Грозовое лето (Хамматов) - страница 18

И вдруг сам Хисматулла пришел на заимку, без охраны, пешком; гимнастерка на плечах разорвана — продирался сквозь шиповник в оврагах.

— Здравствуй, здравствуй, агай, вот где свиделись! — весело сказал он, крепко пожимая руки Кулсубаю и его джигитам.

— Как же ты нас нашел? — удивился Кулсубай; минуту назад он и не подозревал, что так обрадуется встрече с Хисматуллою.

— А вот и нашел! Это твои парни не смогли меня отыскать, а мой отряд неподалеку — на Федулкином хуторе. Я ведь все-все знаю! — засмеялся Хисматулла. — А тебе военная форма идет, агай! — внимательно оглядев статного Кулсубая, добавил он. — Офицерские погоны, однако, не красят!

Сделав строгое лицо, тот возразил:

— Мне, кустым,[13] офицерский чин присвоило башкирское правительство. Наше национальное правительство! Не атаман Дутов!

«Нарочно прельщают золотыми погонами!» — подумал Хисматулла, но решил не раздражать Кулсубая и продолжал дружелюбно:

— Ты прирожденный воин! В наше время сразу заметно, кто на что способен!

— Где мне за тобою угнаться! — подхватил в тон ему Кулсубай. — У меня позади поля Маньчжурии, а ты только что с германской войны вернулся. Горяченький! И вернулся с крестами, с медалями. Да, ты действительно способный батыр!

— Нет, агай, нет, тут ты ошибаешься, — серьезнее сказал Хисматулла, — я не вояка. Пожалуй, я научился вести партийную работу, да, это у меня получается…

— Как же тебе удалось сколотить партизанский отряд из наших старателей?

Сторожиха заимки, горбатая, в годах, внесла шумящий самовар, брякнула о жестяной поднос, расставила чашки, стаканы и заявила с вызовом:

— Китайского чая и сахара, агай, давно не имею. Заварила лесные травки, сама собирала, сушила. Пахучие! А мед племянник со своего пчельника принес в подарок.

— Спасибо и на этом, хозяюшка! Время такое! Какой спрос? А чья же это заимка?

— Известно чья — Нигматуллы-бая! — фыркнула сторожиха. — И лес его, кровопийцы!

— Гляди ты! — как бы с испугом воскликнул гость. — И лес прибрал к своим рукам «хозяин золота»!.. Ловкий!
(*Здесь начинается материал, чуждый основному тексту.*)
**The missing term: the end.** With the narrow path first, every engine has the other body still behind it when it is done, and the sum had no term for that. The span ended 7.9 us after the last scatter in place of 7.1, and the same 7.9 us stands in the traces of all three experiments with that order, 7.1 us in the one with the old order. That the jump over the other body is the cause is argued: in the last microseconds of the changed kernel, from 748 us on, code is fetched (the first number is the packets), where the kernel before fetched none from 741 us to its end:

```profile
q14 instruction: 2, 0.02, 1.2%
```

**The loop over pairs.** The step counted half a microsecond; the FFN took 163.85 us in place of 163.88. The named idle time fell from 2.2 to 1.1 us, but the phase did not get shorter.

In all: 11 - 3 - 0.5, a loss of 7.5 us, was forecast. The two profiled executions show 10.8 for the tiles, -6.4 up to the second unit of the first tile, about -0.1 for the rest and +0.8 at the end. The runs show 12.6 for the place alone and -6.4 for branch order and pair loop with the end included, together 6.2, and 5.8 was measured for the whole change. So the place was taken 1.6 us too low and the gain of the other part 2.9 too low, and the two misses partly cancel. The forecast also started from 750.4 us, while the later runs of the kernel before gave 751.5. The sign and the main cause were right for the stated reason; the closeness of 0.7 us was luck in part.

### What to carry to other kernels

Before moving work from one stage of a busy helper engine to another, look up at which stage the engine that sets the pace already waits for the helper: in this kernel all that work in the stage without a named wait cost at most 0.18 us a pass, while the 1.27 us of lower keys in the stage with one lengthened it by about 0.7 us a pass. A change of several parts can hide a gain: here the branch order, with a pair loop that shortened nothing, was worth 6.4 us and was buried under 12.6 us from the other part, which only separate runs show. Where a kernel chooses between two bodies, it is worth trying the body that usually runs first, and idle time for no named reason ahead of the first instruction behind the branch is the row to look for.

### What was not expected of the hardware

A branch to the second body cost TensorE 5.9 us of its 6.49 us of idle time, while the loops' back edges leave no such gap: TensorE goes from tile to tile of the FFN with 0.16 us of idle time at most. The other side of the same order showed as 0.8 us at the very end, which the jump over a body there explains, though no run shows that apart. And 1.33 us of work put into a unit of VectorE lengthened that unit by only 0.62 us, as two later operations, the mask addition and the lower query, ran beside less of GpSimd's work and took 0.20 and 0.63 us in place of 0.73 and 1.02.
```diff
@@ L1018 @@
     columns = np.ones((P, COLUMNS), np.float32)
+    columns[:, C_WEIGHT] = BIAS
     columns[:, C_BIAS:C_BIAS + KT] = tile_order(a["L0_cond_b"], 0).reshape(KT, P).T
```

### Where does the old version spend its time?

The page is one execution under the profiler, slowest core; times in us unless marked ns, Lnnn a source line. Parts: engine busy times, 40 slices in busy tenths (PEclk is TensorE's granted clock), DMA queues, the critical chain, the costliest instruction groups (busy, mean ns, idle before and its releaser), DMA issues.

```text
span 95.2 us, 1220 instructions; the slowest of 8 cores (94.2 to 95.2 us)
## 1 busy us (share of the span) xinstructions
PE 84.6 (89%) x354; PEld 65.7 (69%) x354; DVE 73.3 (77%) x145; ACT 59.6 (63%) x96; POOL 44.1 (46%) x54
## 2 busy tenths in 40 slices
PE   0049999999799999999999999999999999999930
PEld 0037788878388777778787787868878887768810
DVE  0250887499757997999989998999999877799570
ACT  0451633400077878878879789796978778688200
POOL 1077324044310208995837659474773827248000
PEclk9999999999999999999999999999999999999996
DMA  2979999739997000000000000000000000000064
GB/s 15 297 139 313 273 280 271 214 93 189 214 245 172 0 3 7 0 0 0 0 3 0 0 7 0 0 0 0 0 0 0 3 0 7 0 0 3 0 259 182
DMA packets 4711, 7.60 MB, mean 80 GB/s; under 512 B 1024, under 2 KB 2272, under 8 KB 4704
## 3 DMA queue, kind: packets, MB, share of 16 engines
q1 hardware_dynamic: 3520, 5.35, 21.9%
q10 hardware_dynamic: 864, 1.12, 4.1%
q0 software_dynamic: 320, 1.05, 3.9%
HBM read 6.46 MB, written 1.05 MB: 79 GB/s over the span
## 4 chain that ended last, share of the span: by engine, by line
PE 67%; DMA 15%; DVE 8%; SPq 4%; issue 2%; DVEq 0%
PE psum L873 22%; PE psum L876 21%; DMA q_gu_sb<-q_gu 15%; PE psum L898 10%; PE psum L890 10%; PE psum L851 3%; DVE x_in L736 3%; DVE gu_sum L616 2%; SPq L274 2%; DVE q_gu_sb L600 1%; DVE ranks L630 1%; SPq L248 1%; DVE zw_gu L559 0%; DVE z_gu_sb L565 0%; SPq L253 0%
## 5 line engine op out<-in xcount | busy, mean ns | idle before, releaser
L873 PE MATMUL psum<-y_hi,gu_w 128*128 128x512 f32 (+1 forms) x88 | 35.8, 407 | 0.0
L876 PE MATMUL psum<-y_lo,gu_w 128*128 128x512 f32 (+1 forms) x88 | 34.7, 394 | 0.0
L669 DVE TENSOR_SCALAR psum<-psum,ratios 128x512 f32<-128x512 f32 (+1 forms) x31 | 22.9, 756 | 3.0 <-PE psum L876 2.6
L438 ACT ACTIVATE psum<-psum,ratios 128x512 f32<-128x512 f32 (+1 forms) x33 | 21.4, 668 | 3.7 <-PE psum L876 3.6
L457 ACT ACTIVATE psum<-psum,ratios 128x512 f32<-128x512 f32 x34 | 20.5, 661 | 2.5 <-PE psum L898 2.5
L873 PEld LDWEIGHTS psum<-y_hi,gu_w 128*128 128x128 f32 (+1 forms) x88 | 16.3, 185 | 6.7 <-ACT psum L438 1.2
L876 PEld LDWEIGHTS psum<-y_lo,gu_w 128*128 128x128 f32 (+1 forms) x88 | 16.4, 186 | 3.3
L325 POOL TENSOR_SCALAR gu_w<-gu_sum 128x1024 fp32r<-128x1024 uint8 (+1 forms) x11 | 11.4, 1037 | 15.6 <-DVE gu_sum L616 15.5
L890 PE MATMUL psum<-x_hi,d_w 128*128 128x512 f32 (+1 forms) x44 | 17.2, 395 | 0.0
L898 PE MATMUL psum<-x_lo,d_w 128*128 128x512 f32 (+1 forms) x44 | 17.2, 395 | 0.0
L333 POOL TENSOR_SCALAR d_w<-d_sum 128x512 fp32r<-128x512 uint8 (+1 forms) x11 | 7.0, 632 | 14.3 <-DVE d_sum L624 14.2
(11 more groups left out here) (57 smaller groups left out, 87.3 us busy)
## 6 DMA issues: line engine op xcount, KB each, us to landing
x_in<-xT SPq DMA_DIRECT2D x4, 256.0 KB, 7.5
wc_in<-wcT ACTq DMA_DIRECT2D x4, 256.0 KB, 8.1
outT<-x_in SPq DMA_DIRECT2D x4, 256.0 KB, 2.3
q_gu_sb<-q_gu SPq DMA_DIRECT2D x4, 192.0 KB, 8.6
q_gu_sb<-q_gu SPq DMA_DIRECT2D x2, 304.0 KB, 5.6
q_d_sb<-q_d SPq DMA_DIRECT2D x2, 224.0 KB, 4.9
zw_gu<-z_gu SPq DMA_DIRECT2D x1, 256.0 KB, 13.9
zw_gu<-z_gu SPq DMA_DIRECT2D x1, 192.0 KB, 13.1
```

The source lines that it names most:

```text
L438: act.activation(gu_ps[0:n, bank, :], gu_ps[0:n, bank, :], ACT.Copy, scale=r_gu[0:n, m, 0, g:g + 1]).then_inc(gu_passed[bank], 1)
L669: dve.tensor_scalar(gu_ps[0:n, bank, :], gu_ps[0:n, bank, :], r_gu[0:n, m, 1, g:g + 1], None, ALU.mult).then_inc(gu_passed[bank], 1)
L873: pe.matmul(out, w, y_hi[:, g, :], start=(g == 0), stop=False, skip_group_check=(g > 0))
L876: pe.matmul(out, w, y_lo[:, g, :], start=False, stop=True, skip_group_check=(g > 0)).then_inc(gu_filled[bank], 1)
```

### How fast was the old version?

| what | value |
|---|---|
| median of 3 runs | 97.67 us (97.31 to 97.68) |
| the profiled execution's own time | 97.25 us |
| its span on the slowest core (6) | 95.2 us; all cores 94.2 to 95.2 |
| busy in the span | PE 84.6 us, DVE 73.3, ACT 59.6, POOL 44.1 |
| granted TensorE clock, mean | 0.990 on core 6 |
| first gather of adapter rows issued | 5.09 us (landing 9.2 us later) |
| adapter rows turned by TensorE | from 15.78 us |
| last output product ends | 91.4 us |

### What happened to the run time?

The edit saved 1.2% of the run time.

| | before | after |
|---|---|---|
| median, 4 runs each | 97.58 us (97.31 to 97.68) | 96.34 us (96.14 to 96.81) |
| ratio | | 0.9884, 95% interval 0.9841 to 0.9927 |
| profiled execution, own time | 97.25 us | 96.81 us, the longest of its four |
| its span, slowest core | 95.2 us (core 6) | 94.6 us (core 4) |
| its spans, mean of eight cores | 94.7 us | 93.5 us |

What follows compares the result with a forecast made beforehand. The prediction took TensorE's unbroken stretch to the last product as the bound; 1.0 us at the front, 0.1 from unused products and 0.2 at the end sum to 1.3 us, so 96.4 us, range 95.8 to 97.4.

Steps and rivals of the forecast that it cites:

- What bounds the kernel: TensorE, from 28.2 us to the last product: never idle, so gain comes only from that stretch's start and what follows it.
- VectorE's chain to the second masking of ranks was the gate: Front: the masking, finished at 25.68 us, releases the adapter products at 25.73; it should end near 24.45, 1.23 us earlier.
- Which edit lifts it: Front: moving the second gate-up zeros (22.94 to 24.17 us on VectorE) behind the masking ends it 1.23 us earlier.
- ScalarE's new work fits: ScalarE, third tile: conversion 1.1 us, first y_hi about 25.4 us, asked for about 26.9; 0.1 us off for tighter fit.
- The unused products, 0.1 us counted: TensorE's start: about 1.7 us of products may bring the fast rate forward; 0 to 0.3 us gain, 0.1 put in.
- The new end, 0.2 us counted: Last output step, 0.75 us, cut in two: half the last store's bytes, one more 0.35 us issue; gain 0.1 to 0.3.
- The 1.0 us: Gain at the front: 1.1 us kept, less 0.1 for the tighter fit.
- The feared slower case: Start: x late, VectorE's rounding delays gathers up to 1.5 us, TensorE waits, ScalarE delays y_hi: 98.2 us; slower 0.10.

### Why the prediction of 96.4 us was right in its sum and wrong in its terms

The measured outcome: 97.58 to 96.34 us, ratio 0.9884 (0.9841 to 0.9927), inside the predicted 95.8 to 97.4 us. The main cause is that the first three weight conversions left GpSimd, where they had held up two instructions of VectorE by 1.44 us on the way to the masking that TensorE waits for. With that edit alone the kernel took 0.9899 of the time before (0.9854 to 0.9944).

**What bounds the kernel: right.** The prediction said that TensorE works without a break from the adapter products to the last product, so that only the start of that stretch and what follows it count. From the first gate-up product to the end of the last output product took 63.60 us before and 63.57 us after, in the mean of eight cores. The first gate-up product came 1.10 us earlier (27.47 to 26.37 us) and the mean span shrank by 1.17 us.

Ну, теперь его царству пришел конец, окончательный и бесповоротный! — И, обернувшись к Кулсубаю, Хисматулла объяснил: — Революционный долг и совесть большевика заставили меня взяться за оружие. Словами, даже пылкими, народ от рабства не спасти! Классовых врагов — баев, заводчиков, торгашей — надо уничтожать беспощадно! В это я верю, за это я буду бороться до последней капли крови.

— Ты зря упрямишься, кустым, — снисходительно хмыкнул Кулсубай. — По-вашему все равно не выйдет! На большевиков, на красных не надейся! Их уже отбросили на Казань. Ты здесь погубишь и себя, и своих безоружных партизан. А со мною не пропадешь! Ты умный, ты народ жалеешь, и потому я тебя люблю. Айда ко мне!